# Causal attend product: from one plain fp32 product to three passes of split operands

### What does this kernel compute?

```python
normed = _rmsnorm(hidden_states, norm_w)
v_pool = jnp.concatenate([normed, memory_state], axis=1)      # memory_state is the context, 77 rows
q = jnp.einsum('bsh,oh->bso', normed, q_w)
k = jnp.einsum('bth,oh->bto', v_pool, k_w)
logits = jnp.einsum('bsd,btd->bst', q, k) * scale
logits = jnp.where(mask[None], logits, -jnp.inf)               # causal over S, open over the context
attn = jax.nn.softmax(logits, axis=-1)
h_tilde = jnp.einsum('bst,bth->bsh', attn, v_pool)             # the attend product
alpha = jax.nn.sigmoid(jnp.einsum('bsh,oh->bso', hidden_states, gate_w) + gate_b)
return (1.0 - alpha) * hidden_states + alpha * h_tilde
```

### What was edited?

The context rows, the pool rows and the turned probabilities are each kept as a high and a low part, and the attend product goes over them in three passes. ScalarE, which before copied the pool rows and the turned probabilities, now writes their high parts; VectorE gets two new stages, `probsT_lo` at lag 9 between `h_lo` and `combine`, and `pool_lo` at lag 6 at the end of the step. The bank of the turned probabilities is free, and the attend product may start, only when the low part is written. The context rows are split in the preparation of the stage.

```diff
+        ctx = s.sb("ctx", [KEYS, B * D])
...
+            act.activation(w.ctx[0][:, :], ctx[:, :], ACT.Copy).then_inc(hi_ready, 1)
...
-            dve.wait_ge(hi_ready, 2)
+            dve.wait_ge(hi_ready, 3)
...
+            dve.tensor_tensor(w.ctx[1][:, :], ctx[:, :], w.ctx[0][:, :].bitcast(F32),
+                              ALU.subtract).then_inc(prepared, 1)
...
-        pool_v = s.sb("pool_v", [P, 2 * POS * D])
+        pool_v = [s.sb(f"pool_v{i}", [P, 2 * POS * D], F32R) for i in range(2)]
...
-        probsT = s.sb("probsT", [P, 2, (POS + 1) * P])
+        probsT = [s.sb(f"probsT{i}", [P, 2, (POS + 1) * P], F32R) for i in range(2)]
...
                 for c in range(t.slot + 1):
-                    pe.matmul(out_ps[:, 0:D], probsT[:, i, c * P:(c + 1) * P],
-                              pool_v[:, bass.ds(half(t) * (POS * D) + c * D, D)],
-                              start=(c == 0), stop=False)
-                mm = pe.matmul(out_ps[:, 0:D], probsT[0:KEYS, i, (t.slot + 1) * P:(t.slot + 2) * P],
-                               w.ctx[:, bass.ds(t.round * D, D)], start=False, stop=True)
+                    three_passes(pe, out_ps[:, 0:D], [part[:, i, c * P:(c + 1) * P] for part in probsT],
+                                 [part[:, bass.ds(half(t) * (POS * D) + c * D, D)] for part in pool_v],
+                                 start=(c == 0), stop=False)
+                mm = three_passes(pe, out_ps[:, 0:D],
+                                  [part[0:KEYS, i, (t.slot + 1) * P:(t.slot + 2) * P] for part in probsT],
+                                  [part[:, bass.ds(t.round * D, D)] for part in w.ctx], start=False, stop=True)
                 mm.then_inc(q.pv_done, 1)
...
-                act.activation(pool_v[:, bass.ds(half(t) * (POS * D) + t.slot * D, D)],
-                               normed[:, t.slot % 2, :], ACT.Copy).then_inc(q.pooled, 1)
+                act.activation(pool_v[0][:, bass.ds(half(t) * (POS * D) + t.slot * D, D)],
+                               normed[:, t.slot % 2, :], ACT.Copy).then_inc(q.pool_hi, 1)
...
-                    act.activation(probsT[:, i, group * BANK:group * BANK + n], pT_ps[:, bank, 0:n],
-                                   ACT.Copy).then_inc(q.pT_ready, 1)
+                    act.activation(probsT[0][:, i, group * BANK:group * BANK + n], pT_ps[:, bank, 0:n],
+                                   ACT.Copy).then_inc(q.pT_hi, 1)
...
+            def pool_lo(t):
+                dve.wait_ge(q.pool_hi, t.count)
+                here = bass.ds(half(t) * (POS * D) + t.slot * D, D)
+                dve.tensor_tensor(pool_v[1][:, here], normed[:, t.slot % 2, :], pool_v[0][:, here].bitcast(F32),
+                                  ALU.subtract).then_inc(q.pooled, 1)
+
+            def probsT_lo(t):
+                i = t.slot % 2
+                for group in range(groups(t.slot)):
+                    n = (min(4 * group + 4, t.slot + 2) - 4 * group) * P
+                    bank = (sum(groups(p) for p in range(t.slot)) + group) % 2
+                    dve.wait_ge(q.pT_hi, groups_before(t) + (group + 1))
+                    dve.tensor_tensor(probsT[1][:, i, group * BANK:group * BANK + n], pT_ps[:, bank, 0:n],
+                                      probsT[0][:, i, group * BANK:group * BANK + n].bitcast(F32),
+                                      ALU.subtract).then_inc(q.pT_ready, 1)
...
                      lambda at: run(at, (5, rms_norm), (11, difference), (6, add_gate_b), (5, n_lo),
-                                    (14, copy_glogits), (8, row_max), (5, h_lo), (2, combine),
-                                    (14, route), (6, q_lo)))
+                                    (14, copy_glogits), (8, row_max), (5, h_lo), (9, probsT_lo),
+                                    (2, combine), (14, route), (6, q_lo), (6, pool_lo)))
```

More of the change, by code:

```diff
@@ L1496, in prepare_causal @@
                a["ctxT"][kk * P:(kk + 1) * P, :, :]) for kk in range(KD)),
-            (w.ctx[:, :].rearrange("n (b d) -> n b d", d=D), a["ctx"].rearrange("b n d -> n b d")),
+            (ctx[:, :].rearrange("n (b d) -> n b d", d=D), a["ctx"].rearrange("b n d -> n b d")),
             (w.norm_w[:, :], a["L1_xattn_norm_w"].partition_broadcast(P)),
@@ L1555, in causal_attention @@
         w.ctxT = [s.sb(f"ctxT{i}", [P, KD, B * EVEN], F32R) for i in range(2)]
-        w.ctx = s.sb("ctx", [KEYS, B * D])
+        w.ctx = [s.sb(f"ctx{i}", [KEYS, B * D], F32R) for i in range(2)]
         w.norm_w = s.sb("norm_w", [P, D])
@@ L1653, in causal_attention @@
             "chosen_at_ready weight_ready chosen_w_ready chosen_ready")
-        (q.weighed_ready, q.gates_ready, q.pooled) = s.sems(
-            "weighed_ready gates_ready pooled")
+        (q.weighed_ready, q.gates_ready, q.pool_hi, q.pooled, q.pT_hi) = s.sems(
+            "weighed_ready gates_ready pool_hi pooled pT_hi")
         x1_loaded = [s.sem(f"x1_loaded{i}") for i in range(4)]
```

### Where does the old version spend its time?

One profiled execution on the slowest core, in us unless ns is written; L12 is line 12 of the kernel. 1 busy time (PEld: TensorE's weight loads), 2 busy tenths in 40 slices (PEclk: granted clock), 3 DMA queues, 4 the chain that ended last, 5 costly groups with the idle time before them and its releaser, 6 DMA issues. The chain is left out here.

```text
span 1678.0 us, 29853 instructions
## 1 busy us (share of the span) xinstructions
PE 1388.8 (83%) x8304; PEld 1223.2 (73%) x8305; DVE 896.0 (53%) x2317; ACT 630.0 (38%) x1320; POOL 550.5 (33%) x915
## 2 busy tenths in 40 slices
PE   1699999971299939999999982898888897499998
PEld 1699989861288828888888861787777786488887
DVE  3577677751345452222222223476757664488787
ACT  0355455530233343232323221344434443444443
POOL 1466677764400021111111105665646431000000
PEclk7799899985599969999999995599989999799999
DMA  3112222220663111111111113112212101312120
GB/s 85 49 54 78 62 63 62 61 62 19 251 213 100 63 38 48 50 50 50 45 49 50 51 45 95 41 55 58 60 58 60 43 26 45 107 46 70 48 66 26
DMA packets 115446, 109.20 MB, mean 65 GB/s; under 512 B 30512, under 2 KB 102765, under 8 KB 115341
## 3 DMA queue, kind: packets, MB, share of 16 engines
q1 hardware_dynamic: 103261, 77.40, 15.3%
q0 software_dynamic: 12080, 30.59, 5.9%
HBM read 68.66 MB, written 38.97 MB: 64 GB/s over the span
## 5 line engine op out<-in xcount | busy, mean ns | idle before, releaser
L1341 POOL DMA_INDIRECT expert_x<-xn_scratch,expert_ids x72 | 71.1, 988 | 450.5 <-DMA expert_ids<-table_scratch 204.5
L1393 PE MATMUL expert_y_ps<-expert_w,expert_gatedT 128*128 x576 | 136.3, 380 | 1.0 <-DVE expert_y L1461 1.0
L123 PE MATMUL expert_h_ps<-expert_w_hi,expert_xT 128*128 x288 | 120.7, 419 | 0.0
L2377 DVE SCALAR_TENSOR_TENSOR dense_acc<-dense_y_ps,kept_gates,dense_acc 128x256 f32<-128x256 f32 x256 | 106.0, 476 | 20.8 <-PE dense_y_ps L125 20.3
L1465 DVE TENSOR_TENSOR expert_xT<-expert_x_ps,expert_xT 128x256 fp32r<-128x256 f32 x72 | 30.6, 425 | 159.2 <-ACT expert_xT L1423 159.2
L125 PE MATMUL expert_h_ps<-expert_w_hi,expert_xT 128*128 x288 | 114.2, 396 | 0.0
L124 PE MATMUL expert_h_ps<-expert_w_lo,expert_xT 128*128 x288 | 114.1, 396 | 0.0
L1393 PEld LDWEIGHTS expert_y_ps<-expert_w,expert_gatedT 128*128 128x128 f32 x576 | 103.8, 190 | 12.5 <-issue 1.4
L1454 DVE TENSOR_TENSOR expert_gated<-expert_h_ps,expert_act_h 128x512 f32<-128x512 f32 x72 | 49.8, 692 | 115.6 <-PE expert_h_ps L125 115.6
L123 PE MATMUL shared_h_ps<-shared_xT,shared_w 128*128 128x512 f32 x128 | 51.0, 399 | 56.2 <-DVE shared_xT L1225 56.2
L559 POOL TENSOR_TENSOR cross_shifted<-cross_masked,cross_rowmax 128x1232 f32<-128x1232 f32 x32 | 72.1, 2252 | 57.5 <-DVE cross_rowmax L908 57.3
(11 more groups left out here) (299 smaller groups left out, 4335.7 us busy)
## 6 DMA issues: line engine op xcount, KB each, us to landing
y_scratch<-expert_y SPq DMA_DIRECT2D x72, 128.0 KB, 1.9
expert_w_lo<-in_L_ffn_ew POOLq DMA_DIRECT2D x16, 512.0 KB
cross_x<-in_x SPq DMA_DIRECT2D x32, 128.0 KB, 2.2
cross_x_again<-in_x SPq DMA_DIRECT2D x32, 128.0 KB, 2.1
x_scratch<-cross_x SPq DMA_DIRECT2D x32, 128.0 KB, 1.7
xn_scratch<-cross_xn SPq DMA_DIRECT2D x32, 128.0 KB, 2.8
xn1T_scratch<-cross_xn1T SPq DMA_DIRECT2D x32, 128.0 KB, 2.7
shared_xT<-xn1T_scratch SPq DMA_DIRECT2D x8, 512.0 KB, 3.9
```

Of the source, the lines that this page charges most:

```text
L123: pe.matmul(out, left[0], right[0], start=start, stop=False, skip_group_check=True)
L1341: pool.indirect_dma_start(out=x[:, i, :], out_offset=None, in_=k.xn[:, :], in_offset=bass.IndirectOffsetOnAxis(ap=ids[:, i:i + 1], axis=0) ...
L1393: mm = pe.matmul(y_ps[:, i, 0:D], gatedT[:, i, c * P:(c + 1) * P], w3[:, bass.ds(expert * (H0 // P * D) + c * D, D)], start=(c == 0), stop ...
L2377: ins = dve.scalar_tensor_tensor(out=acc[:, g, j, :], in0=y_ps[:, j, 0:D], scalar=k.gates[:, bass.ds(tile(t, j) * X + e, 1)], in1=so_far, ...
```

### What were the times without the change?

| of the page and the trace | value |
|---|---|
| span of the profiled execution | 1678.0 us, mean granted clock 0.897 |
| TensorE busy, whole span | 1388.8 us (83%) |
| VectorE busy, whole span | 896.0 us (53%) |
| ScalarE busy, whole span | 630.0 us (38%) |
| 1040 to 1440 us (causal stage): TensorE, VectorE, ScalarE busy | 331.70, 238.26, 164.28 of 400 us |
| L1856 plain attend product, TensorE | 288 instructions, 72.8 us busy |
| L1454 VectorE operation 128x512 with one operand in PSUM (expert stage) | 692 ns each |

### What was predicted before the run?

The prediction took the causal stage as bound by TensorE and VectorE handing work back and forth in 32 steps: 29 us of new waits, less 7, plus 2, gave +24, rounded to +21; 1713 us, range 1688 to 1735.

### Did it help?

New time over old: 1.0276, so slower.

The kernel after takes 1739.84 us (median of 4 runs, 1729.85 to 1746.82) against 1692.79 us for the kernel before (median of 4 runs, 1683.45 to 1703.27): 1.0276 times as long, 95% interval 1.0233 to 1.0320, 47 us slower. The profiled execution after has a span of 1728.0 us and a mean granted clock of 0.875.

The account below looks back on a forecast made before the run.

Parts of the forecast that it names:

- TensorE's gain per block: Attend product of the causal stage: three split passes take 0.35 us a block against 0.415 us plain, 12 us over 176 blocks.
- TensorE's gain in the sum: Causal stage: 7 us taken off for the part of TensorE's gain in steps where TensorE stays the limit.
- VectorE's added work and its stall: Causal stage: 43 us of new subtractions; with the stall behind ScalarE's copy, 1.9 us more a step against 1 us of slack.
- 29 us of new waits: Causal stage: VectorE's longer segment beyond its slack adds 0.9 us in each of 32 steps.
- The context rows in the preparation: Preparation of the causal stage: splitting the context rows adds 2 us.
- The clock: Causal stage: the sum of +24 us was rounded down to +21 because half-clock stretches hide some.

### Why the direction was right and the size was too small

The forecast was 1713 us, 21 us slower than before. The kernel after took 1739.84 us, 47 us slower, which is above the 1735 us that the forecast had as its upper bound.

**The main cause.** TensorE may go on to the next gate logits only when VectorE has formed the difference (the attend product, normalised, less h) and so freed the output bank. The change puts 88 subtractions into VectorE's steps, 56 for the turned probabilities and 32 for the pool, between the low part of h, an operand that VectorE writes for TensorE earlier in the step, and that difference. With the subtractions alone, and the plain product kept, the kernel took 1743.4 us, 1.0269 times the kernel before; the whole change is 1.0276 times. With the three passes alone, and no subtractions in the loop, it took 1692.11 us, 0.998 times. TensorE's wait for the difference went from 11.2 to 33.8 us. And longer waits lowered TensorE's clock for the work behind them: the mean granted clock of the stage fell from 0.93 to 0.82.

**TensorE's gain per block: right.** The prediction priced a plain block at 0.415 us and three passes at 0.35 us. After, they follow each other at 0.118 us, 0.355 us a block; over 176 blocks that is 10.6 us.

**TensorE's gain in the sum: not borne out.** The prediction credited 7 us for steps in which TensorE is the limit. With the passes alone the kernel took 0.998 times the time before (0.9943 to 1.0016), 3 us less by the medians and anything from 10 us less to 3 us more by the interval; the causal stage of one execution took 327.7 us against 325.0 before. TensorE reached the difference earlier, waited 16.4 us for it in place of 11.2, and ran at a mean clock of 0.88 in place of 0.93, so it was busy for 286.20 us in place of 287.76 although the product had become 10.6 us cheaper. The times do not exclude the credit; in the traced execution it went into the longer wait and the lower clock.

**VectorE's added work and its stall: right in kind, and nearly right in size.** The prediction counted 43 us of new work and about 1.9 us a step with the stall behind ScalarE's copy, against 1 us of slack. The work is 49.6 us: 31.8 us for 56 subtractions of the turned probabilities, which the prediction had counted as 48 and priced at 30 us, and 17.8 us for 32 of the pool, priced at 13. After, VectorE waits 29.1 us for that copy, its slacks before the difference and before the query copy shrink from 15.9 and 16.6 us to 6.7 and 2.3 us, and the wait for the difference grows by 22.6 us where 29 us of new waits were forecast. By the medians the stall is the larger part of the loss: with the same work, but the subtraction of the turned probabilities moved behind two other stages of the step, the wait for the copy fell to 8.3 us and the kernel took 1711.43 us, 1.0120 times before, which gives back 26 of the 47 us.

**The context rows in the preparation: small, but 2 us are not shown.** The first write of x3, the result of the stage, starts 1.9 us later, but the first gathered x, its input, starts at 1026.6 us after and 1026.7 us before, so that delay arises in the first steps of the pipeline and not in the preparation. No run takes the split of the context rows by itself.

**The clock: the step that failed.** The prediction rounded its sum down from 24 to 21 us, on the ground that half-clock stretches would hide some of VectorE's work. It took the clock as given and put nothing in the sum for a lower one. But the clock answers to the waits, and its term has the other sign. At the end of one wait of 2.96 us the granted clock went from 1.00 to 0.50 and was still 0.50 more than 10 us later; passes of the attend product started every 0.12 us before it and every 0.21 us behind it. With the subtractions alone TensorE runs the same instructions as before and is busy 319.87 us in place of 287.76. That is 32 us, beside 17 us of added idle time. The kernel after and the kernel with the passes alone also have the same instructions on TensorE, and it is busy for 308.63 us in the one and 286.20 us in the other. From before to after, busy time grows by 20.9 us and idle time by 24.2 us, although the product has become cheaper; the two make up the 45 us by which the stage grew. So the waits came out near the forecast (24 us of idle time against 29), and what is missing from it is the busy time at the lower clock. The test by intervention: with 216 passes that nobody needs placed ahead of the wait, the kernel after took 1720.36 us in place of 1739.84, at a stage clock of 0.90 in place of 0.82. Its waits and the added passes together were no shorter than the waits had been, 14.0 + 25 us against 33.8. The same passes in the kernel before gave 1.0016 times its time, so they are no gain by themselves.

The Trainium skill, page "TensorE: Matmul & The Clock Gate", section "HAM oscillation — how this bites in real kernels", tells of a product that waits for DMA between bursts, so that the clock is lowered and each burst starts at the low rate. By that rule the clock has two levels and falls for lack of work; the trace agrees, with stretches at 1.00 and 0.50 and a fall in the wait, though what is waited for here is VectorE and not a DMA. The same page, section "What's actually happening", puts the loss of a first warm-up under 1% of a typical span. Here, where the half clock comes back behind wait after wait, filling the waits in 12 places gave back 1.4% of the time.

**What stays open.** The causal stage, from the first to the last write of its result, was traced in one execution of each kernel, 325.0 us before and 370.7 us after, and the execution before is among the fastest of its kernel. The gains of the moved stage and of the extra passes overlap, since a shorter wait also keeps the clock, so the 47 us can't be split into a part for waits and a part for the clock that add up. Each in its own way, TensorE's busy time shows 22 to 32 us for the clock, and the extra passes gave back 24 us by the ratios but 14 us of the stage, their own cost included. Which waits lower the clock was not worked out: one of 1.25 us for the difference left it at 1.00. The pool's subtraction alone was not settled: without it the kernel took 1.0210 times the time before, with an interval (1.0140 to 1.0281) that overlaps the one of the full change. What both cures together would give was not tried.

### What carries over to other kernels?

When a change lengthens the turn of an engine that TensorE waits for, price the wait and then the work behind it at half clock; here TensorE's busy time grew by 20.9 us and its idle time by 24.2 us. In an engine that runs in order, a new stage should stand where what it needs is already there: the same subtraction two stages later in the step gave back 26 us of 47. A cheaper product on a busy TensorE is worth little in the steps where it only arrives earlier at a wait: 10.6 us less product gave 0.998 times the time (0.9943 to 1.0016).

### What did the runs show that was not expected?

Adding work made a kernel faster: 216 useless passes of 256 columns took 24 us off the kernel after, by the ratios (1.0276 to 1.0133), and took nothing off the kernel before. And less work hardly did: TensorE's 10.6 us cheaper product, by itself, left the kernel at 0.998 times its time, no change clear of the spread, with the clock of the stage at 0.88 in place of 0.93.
#####
▶ [WHAT IS EXPECTED]: A single figure answers this: how many lines of the material hold "alpha".

▶ [TASK RESULT]: 2